Task material:
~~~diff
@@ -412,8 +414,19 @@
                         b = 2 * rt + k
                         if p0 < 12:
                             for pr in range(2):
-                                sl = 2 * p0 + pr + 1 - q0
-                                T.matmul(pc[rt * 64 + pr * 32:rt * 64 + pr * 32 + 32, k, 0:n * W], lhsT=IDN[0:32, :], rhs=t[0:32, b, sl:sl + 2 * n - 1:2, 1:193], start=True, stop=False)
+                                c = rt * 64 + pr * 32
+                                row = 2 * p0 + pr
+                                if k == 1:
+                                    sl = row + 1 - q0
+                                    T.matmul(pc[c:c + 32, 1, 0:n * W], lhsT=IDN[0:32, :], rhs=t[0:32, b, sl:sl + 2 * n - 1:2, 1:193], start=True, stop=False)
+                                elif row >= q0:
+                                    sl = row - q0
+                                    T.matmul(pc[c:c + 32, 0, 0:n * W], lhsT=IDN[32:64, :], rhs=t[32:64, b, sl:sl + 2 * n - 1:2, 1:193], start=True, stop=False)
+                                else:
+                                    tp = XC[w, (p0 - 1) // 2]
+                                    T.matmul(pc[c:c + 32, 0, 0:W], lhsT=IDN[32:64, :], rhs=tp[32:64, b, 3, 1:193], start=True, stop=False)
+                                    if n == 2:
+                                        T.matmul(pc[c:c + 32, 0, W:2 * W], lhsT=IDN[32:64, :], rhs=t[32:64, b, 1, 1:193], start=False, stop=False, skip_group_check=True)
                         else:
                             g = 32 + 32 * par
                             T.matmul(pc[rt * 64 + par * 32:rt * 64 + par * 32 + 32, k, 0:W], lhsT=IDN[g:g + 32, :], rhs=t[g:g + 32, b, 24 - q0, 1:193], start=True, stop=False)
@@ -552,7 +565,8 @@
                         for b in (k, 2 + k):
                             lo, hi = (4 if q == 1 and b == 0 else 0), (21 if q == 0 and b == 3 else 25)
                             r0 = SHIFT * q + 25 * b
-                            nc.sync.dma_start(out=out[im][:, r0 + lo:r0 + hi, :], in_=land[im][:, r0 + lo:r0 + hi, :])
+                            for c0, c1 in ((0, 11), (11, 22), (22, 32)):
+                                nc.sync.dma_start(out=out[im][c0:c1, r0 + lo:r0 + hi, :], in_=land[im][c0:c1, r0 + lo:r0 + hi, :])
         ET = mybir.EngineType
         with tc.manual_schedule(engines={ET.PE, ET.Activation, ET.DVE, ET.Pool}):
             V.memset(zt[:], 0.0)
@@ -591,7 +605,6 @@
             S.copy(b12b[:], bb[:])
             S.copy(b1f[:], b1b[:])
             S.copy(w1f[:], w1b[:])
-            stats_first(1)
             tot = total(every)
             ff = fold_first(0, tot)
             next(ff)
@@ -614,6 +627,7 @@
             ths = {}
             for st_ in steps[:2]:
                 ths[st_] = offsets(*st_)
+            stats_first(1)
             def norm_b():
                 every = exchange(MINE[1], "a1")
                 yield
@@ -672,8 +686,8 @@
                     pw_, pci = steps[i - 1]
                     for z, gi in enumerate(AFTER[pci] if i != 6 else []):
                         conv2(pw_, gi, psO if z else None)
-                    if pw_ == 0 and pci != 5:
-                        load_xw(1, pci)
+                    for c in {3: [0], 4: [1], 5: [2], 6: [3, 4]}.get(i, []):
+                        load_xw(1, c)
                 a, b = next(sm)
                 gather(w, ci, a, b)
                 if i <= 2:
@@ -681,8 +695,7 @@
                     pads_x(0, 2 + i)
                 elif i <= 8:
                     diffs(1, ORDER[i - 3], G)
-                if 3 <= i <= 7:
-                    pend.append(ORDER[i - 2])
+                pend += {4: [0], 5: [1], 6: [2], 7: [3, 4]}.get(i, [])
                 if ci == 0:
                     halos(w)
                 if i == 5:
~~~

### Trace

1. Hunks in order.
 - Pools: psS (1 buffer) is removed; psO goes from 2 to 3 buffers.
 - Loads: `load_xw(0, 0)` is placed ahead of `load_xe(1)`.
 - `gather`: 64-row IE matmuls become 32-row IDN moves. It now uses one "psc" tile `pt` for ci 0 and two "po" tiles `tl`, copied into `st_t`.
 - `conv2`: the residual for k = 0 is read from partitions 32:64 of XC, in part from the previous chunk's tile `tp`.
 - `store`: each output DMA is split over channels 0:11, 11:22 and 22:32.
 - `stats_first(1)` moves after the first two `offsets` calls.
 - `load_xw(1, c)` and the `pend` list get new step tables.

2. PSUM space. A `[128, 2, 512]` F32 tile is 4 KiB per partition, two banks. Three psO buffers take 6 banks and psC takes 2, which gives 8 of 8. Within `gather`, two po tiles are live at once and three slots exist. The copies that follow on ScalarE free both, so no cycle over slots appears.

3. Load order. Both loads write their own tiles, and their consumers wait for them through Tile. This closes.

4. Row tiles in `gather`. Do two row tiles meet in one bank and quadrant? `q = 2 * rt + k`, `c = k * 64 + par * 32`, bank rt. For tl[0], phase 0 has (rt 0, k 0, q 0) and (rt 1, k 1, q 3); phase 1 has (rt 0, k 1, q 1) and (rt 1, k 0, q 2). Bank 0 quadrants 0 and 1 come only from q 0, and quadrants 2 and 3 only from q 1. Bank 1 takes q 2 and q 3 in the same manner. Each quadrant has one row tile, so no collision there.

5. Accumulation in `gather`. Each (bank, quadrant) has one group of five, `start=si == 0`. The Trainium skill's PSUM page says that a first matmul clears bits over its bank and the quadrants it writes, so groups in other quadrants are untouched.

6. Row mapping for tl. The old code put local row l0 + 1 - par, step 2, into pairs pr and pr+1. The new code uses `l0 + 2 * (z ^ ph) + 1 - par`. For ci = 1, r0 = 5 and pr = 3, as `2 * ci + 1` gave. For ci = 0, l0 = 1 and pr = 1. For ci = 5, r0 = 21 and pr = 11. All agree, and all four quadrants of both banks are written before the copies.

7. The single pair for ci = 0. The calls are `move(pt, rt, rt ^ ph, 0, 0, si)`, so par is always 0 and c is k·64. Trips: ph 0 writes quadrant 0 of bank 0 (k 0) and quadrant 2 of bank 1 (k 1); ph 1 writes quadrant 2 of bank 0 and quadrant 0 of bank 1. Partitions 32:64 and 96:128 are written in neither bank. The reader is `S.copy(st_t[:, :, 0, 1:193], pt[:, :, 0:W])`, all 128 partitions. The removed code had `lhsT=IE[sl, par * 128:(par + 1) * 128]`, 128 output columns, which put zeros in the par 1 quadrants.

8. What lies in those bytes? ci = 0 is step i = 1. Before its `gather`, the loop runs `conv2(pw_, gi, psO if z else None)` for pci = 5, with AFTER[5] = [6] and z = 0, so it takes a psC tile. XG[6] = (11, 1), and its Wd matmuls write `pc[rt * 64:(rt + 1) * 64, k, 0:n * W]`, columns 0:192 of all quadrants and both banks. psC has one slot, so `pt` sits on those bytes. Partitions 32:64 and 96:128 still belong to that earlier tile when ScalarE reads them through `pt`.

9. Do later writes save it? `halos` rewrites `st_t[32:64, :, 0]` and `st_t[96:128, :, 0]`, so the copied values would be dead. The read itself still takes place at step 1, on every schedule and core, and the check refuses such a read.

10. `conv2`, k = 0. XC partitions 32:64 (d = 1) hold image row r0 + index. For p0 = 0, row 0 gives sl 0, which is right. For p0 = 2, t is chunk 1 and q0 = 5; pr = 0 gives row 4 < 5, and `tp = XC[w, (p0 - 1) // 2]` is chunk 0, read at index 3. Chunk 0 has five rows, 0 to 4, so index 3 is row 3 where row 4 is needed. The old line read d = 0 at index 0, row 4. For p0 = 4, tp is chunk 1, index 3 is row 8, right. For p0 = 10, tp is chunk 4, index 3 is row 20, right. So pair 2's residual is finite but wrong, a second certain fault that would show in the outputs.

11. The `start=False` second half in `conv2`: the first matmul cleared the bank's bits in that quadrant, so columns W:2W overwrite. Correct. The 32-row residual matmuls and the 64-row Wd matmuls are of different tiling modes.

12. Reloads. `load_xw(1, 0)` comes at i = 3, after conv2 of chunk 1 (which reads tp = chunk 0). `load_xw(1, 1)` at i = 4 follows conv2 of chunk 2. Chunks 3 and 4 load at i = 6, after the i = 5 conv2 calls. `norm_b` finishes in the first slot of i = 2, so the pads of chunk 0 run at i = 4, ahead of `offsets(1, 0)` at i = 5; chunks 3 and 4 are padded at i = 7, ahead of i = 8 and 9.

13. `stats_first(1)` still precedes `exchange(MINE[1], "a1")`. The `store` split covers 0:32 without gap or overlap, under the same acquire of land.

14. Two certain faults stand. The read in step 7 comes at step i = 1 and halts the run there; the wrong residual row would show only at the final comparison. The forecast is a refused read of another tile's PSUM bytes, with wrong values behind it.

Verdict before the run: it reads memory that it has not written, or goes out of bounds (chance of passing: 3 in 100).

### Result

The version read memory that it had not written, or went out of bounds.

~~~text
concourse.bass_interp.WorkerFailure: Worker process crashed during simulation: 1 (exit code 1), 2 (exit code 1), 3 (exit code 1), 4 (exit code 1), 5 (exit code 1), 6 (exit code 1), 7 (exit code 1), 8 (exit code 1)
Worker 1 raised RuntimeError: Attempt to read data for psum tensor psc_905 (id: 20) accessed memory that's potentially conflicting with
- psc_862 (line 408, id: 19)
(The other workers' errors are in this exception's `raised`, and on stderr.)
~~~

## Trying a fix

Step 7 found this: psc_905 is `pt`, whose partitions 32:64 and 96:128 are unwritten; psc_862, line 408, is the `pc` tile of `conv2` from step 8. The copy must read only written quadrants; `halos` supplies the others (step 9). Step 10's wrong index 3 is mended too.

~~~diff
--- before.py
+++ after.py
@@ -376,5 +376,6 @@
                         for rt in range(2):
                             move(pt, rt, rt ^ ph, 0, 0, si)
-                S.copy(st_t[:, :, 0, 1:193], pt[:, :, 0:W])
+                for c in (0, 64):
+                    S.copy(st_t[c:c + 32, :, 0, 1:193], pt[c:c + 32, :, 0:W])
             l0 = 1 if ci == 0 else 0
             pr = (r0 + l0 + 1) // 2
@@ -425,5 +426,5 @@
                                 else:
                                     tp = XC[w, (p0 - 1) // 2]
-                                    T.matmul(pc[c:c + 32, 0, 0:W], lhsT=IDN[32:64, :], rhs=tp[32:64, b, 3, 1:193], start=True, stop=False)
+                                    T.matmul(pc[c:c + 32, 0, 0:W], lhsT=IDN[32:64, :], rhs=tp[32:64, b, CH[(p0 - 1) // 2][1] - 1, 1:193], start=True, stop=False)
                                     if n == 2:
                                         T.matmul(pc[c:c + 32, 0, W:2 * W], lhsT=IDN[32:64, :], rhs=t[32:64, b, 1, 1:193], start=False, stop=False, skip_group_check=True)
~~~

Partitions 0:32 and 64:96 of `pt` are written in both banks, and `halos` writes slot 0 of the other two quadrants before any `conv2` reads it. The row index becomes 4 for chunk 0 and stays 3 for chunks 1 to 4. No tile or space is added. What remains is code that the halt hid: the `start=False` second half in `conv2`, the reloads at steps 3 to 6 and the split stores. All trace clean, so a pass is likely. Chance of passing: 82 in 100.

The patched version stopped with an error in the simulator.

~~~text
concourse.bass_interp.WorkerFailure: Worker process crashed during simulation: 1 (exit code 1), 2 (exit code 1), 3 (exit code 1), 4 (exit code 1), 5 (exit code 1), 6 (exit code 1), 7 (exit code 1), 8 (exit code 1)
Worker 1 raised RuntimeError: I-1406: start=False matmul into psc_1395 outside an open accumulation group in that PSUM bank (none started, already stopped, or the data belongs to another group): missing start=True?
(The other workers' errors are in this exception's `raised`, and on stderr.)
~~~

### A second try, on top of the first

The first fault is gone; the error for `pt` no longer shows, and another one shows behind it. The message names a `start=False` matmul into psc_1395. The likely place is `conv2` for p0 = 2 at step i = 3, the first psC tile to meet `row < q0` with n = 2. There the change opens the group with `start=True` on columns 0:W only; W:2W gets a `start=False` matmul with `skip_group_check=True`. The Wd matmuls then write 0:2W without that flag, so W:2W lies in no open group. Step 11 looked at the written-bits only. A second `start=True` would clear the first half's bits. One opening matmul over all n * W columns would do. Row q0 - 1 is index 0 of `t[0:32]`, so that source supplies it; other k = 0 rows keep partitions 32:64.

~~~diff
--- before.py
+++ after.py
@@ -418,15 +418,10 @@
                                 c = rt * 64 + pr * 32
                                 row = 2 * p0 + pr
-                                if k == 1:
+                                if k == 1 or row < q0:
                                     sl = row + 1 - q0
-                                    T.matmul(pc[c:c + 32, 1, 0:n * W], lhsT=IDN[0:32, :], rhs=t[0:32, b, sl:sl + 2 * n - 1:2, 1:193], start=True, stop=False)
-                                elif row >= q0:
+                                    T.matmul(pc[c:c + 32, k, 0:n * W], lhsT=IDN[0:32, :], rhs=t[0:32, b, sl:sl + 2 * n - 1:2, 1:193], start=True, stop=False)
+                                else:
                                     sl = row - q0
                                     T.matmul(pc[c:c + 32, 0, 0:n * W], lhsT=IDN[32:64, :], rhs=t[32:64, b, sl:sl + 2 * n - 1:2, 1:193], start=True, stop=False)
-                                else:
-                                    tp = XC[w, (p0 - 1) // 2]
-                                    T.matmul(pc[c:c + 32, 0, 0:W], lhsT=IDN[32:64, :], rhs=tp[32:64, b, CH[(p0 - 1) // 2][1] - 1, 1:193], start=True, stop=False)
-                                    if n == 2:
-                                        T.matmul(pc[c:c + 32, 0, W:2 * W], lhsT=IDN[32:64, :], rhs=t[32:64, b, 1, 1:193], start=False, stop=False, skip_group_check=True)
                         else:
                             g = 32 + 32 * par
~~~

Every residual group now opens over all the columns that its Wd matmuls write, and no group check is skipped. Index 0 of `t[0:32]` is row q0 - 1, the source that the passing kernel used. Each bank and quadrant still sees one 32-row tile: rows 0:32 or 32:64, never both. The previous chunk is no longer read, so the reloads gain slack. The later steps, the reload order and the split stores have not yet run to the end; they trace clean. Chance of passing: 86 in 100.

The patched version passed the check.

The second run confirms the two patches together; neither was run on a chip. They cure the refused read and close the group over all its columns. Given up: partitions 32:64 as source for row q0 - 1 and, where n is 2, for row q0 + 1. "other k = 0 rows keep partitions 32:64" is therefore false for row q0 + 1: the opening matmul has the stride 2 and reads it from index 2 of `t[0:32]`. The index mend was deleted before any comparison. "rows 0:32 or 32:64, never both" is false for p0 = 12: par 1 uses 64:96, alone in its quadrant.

Task statement: Scan the records above for the string "bounds", then report every line that contains it.

Written solution:
Verdict before the run: it reads memory that it has not written, or goes out of bounds (chance of passing: 3 in 100).
The version read memory that it had not written, or went out of bounds.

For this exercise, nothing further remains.